De elektronische bouwsteen analyseert de afzonderlijke sensorsignalen en communiceert met het functiecentrum dak.
De volgende systeemfuncties zijn voor de regen/-licht-zonnesensor beschreven:
De regensensor wordt door indrukken van de toets op de wisserschakelaar geactiveerd. Bij ingeschakelde regensensor gaat de diode in de wisserschakelaar groen branden.
Als optische terugmelding van de inschakeling wordt vindt vervolgens een wiscyclus plaats. Aansluitend wordt door de 3 zenddiodes een infrarood licht uitgestraald, dat via het optische huis naar de voorruit wordt geleid. Bij een volkomen droge en schone ruit wordt het infrarode licht volledig naar de 3 ontvangdiodes gereflecteerd.
Wanneer zich water of vuil binnen het bereik van het optische huis op de voorruit bevindt, wordt het infrarode licht gebroken. Daardoor wordt slechts een deel van het infrarode licht naar de ontvangdiodes gereflecteerd. De gereflecteerde hoeveelheid licht is dus de eenheid voor de intensiteit van de neerslag in het bereik van het optische huis. De analyse elektronica herkent aan de hand van de ontbrekende hoeveelheid licht de vochtigheidsgraad van de voorruit. Deze zendt via de databus een signaal. Aan de hand van dit signaal wordt in de koppeldoos elektronica geanalyseerd of een wiscyclus nodig is.
De gevoeligheid van de regensensor kan met behulp van een kartelwiel op de wisserschakelaar in 4 standen worden ingesteld. Telkens wanneer het kartelwiel in de richting ”Gevoeligheid verhogen” (d.w.z. kartelwiel naar boven draaien) wordt bewogen wordt een wiscyclus uitgevoerd.
Bij stilstaande auto en bij het uitvallen van de regen/-licht-zonnesensor worden de voorruitwissers in een vaste intervalstand geschakeld. Met het uitschakelen van klem R wordt de regensensor om redenen van veiligheid uitgeschakeld.
De wijziging van de lichtverhoudingen vóór de auto en in de omgeving ervan wordt door de lichtgevoelige sensoren geregistreerd. De lichtverhouding wordt door de analyse-elektronica verwerkt en via de databus naar de beenruimtemoduul overgebracht. Afhankelijk van de intensiteit wordt bij geactiveerde automatische aansturing van de verlichting het dimlicht in- en uitgeschakeld.
Door de zonnesensoren wordt de intensiteit van het zonlicht gescheiden aan bestuurderszijde en passagierszijde gemeten.

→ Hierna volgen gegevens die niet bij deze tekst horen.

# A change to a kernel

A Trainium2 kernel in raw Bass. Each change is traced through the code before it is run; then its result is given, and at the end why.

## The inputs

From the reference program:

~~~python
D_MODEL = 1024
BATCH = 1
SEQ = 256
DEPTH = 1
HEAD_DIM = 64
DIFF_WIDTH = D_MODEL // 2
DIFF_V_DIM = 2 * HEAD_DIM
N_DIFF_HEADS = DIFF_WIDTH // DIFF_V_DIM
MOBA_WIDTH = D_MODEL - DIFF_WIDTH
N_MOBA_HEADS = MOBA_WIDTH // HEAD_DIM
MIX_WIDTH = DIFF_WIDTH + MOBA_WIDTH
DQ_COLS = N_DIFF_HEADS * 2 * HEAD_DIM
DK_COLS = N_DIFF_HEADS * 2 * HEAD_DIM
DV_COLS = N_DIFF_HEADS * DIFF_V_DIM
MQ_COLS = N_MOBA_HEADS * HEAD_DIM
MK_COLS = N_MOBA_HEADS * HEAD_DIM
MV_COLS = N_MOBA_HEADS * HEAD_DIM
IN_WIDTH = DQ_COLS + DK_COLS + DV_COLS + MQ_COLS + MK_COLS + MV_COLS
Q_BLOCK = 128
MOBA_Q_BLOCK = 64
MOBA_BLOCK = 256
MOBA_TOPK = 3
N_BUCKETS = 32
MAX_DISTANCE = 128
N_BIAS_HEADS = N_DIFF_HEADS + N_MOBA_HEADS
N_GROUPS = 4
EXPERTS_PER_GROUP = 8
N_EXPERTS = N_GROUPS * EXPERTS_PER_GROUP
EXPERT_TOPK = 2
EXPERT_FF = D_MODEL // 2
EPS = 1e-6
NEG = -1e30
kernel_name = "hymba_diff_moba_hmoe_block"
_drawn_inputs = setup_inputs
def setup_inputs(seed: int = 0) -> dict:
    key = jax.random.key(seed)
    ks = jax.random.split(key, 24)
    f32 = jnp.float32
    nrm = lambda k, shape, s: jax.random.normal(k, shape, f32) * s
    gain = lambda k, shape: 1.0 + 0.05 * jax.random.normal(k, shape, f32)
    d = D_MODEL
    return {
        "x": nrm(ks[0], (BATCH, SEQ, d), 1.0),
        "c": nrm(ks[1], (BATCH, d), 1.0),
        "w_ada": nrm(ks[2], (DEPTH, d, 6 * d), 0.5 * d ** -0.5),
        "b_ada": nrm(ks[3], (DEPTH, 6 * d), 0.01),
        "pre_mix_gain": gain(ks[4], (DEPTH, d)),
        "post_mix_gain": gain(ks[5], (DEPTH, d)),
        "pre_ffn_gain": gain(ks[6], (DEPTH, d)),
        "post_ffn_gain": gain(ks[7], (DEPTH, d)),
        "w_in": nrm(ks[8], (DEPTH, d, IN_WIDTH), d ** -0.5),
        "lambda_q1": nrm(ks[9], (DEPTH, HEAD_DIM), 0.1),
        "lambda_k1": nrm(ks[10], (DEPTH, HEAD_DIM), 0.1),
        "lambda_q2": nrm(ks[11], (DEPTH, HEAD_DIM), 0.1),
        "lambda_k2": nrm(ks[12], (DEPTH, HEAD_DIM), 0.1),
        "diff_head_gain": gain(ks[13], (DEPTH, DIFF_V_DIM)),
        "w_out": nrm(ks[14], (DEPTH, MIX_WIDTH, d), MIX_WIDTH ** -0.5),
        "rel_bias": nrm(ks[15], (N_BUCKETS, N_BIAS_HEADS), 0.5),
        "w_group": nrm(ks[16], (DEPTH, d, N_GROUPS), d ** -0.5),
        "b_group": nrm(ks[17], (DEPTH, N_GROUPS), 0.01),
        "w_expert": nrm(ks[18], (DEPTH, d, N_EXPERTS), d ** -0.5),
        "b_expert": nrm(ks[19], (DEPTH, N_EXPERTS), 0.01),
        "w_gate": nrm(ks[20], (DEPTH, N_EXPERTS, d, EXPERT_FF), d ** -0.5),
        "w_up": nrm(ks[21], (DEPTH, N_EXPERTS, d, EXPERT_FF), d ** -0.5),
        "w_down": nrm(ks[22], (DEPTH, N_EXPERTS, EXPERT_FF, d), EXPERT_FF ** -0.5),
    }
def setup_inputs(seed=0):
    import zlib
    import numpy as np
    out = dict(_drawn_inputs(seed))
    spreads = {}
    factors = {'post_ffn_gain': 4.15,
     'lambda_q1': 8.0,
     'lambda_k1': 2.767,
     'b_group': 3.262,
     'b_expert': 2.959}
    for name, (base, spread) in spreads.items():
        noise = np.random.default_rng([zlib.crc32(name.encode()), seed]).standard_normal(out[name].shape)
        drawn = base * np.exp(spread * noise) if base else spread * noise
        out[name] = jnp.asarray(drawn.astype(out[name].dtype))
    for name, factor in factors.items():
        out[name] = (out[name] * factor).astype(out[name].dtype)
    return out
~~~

De sensorgegevens worden door de analyse-elektronica verwerkt en via de databus naar de IHKA-regeleenheid gestuurd. De IHKA-regeleenheid analyseert deze sensorsignalen.
De volgende richtlijnen worden voor de service aan de regen/-licht-zonnesensor gegeven:
Voor het monteren van de regen/-licht-zonnesensor is een schoon en droog ruitoppervlak zonder beschadigingen vereist. Bovendien met de sensor zonder luchtbellen op de voorruit op de voorruit worden gelijmd.

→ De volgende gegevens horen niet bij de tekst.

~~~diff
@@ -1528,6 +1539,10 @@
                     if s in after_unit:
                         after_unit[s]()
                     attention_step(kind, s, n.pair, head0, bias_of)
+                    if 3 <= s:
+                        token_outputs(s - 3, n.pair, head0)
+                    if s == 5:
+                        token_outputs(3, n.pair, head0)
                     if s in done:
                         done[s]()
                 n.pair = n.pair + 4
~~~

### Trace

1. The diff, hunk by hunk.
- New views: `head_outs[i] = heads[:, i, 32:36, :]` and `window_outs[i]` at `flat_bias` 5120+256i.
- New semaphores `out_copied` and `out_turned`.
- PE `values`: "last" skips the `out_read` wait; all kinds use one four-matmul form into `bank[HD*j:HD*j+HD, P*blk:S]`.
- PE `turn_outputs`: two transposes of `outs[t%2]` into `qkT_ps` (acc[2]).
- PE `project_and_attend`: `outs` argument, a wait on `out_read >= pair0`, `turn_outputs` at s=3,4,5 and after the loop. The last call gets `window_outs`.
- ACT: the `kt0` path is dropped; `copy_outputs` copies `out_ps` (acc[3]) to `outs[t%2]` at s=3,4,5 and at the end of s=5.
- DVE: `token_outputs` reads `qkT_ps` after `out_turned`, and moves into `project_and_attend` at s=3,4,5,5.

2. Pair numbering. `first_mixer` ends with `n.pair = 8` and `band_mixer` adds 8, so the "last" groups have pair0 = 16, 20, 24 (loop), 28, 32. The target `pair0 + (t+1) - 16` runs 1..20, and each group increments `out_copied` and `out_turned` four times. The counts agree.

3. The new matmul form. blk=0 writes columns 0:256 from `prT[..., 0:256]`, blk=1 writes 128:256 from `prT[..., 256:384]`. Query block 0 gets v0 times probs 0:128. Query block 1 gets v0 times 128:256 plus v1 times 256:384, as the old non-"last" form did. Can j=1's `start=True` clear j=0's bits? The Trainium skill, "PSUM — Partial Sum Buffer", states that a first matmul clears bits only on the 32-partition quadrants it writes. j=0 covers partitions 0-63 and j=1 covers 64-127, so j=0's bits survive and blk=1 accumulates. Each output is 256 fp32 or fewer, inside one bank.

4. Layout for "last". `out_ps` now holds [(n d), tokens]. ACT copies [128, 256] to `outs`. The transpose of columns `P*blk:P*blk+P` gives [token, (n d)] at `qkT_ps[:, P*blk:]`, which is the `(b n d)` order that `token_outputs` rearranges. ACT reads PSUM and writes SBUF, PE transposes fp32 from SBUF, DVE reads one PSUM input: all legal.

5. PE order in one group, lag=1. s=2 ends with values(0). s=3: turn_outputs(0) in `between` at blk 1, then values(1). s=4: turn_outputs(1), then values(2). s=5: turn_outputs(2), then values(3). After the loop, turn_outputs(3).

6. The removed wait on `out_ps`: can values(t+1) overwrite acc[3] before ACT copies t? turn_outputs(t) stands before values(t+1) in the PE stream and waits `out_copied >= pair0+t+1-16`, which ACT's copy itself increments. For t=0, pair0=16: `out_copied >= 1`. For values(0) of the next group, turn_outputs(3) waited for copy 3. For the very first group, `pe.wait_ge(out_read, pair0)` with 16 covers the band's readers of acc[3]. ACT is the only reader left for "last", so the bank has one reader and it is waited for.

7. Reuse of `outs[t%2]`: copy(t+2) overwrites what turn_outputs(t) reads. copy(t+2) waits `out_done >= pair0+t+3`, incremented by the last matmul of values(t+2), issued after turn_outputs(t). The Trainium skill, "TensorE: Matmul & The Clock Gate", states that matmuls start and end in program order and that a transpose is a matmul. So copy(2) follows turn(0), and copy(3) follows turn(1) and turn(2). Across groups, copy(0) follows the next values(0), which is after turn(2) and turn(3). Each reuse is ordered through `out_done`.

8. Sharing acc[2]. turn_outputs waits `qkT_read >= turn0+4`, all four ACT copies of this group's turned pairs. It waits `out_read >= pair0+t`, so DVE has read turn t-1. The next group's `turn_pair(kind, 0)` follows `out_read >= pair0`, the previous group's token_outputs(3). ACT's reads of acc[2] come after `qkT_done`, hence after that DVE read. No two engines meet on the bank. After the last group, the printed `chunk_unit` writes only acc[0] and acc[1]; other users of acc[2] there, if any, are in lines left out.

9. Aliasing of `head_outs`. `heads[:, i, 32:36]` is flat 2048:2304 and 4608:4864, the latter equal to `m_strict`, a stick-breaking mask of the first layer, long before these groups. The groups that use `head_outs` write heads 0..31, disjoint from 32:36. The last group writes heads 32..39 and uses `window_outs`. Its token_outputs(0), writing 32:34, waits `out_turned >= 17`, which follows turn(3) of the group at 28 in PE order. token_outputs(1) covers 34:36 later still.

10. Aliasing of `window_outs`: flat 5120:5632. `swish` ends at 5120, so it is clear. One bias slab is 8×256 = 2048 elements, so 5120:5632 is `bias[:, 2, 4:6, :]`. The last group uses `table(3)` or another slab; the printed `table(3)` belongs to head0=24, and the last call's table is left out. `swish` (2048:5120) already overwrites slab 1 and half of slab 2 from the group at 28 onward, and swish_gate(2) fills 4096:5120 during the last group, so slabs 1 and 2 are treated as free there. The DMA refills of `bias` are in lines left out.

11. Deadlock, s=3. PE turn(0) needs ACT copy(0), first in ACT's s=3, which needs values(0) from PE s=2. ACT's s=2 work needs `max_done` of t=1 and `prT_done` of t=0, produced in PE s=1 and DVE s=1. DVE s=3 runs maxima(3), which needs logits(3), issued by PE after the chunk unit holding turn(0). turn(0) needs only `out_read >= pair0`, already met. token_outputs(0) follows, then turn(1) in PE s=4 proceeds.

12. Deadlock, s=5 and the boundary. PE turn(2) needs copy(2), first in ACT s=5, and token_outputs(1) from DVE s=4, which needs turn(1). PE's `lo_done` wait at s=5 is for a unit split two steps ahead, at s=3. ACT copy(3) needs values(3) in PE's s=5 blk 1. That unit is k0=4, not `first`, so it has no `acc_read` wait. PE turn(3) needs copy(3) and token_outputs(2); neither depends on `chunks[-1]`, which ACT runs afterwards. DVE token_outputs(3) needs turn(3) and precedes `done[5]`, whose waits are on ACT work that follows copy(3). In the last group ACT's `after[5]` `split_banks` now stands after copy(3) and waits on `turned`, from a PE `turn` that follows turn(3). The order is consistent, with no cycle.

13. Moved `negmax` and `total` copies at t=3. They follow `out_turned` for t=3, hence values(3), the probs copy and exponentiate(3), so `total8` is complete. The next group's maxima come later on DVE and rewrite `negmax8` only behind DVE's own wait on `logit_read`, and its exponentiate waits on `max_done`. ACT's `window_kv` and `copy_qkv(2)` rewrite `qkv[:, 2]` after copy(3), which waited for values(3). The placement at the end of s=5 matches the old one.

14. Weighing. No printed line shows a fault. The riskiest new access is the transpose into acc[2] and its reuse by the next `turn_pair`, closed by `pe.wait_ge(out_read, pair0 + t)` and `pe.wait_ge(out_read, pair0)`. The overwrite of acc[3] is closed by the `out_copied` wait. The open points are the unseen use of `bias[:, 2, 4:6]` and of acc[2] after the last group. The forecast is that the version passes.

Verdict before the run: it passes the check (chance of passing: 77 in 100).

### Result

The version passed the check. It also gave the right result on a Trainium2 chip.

Voor een storingvrije werking van de regen/-licht-zonnesensor mogen zich geen strepen op de voorruit bevinden. Bovendien moeten de ruitenwisserrubbers in orde zijn.

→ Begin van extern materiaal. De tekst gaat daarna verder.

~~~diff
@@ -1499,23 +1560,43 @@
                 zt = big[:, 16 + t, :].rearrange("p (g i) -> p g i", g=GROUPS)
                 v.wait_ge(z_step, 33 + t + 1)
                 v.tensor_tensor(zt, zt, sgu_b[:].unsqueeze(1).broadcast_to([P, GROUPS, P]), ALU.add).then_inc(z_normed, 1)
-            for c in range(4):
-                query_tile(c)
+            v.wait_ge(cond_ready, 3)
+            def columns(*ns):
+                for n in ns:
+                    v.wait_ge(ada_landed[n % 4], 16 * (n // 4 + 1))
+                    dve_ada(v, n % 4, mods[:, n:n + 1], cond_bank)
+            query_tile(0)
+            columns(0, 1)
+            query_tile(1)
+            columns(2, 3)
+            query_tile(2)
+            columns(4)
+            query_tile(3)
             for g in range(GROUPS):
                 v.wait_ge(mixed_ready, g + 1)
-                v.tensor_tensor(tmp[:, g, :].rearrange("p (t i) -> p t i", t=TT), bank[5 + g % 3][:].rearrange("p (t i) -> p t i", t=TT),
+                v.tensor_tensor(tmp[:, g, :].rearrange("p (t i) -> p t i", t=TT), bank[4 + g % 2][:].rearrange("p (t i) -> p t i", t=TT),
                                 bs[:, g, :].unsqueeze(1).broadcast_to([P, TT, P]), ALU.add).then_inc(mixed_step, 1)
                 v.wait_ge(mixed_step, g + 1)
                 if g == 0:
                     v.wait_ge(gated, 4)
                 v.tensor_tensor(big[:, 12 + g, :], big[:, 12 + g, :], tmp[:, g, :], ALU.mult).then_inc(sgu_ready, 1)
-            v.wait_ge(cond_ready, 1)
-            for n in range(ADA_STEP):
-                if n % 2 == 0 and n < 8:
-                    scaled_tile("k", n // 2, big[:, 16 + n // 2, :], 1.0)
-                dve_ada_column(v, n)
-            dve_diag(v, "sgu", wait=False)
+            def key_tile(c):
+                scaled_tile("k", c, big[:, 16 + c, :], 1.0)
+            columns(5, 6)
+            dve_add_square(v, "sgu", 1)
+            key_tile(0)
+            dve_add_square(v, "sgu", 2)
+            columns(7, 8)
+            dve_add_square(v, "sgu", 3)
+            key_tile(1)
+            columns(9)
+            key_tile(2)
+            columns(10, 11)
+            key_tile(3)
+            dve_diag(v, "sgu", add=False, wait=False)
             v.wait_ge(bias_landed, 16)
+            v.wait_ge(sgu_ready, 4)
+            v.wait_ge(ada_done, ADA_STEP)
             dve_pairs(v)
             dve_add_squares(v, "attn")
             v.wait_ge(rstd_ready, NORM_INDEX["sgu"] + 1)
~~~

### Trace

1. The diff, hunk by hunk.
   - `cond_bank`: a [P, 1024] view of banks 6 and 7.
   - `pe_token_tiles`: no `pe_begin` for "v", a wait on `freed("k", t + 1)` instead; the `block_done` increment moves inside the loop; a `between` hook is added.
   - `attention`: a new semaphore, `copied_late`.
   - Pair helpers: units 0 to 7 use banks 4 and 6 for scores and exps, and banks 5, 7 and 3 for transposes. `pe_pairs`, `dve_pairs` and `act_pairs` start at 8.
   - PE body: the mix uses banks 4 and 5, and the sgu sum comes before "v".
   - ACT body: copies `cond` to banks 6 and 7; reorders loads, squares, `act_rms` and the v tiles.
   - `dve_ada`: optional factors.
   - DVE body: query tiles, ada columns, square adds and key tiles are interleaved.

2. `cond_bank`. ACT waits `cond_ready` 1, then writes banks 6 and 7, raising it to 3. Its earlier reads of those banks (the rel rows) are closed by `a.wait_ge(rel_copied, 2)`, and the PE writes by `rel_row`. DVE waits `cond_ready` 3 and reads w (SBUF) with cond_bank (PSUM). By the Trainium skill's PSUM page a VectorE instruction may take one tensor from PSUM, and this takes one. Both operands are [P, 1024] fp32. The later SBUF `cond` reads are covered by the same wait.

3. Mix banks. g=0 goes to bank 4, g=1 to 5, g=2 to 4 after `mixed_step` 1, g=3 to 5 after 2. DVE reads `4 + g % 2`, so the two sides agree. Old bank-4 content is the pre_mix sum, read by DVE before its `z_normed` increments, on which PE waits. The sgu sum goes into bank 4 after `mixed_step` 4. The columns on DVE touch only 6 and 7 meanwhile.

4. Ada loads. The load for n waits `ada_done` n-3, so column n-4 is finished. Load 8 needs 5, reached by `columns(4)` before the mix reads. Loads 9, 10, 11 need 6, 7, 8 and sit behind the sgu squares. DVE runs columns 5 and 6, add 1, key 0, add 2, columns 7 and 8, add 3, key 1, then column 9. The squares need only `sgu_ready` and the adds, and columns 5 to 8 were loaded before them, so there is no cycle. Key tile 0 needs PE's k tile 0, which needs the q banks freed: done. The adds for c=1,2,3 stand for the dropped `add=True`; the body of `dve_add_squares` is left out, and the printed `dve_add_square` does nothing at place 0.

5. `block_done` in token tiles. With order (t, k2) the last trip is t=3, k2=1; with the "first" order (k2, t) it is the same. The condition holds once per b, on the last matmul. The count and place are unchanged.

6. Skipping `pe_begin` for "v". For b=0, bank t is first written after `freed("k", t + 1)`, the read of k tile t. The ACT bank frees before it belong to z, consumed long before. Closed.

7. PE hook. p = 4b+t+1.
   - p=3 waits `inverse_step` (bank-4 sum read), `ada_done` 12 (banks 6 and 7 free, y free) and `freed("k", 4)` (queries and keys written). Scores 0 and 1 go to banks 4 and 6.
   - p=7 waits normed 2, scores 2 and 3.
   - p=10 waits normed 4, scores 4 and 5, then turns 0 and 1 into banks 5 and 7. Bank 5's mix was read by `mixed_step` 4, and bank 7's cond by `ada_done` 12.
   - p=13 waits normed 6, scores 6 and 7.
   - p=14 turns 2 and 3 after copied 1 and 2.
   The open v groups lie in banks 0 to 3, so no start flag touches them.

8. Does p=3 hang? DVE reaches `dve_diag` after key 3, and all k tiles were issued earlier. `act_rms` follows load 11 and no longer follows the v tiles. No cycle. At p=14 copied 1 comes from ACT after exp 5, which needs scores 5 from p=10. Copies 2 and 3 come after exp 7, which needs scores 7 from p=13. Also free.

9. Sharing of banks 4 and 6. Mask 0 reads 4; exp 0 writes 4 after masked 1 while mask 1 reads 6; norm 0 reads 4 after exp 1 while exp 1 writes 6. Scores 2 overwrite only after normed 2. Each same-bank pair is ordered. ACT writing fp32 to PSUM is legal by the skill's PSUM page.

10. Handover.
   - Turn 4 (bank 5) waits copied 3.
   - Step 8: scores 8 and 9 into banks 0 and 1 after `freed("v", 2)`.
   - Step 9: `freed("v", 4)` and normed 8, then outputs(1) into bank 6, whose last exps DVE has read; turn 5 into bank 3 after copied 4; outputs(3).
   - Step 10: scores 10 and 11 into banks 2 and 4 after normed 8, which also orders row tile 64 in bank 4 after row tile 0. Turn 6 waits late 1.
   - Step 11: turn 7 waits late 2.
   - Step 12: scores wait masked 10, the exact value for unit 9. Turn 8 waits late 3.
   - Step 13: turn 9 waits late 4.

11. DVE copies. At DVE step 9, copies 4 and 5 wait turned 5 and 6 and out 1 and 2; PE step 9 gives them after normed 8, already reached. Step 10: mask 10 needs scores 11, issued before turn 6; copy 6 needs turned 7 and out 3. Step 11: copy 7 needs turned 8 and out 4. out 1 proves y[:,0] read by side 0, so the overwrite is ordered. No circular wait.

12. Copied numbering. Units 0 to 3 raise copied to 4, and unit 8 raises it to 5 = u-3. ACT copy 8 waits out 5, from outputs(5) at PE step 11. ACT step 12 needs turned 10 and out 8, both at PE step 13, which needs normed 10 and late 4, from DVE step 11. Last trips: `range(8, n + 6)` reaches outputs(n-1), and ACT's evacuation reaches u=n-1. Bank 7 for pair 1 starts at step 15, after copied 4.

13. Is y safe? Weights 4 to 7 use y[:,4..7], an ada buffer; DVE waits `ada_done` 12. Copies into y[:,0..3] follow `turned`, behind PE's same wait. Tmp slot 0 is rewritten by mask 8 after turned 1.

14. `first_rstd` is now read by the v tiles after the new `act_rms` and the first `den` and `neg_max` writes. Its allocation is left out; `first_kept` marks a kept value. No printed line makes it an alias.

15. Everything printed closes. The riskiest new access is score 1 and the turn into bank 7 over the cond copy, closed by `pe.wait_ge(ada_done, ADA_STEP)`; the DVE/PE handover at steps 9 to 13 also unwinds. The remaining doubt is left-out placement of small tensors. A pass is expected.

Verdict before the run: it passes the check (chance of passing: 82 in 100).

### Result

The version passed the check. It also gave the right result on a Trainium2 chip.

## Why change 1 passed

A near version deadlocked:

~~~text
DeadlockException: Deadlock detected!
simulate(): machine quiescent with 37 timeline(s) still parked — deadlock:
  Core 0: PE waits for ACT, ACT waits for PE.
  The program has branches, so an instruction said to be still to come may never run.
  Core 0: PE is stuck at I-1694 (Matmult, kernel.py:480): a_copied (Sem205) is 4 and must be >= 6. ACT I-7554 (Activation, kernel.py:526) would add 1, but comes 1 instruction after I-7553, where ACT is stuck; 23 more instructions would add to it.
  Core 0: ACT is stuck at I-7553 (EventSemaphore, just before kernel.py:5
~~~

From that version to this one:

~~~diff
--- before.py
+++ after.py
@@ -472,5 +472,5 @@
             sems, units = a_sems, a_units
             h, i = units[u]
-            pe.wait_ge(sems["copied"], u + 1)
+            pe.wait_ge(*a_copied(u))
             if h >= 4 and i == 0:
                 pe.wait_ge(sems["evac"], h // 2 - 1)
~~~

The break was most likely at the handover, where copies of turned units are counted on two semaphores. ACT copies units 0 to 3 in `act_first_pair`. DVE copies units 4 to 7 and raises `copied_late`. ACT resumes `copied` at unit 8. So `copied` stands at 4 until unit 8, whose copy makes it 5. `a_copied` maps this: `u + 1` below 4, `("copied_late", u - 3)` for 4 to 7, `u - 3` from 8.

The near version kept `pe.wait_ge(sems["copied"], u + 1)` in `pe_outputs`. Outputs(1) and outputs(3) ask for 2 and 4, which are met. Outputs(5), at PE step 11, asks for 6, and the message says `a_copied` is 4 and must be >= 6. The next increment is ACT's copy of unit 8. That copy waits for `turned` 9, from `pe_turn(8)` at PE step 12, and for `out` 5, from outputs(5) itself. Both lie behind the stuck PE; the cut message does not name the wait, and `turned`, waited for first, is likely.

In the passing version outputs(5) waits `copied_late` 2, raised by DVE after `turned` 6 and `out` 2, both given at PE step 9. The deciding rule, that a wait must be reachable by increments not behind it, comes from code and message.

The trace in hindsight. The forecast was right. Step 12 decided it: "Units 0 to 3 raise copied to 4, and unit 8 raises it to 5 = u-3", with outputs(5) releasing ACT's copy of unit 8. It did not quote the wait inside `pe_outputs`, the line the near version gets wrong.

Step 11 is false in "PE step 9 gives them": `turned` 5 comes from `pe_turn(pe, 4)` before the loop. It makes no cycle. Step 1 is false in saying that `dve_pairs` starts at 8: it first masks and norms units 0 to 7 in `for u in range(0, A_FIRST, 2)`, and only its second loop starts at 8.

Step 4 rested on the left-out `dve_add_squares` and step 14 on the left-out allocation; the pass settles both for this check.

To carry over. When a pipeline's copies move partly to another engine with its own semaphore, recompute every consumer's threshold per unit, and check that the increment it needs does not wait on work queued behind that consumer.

Initialisering van de regensensor
Om een storingvrije werking van de optische metingen voor het herkennen van neerslag te kunnen garanderen moet de regensensor aan de voorruit worden aangepast.
Voorwaarde voor een storingsvrije initialisatie is, dat de voorruit in de omgeving van de regensensor droog, schoon en schadevrij is.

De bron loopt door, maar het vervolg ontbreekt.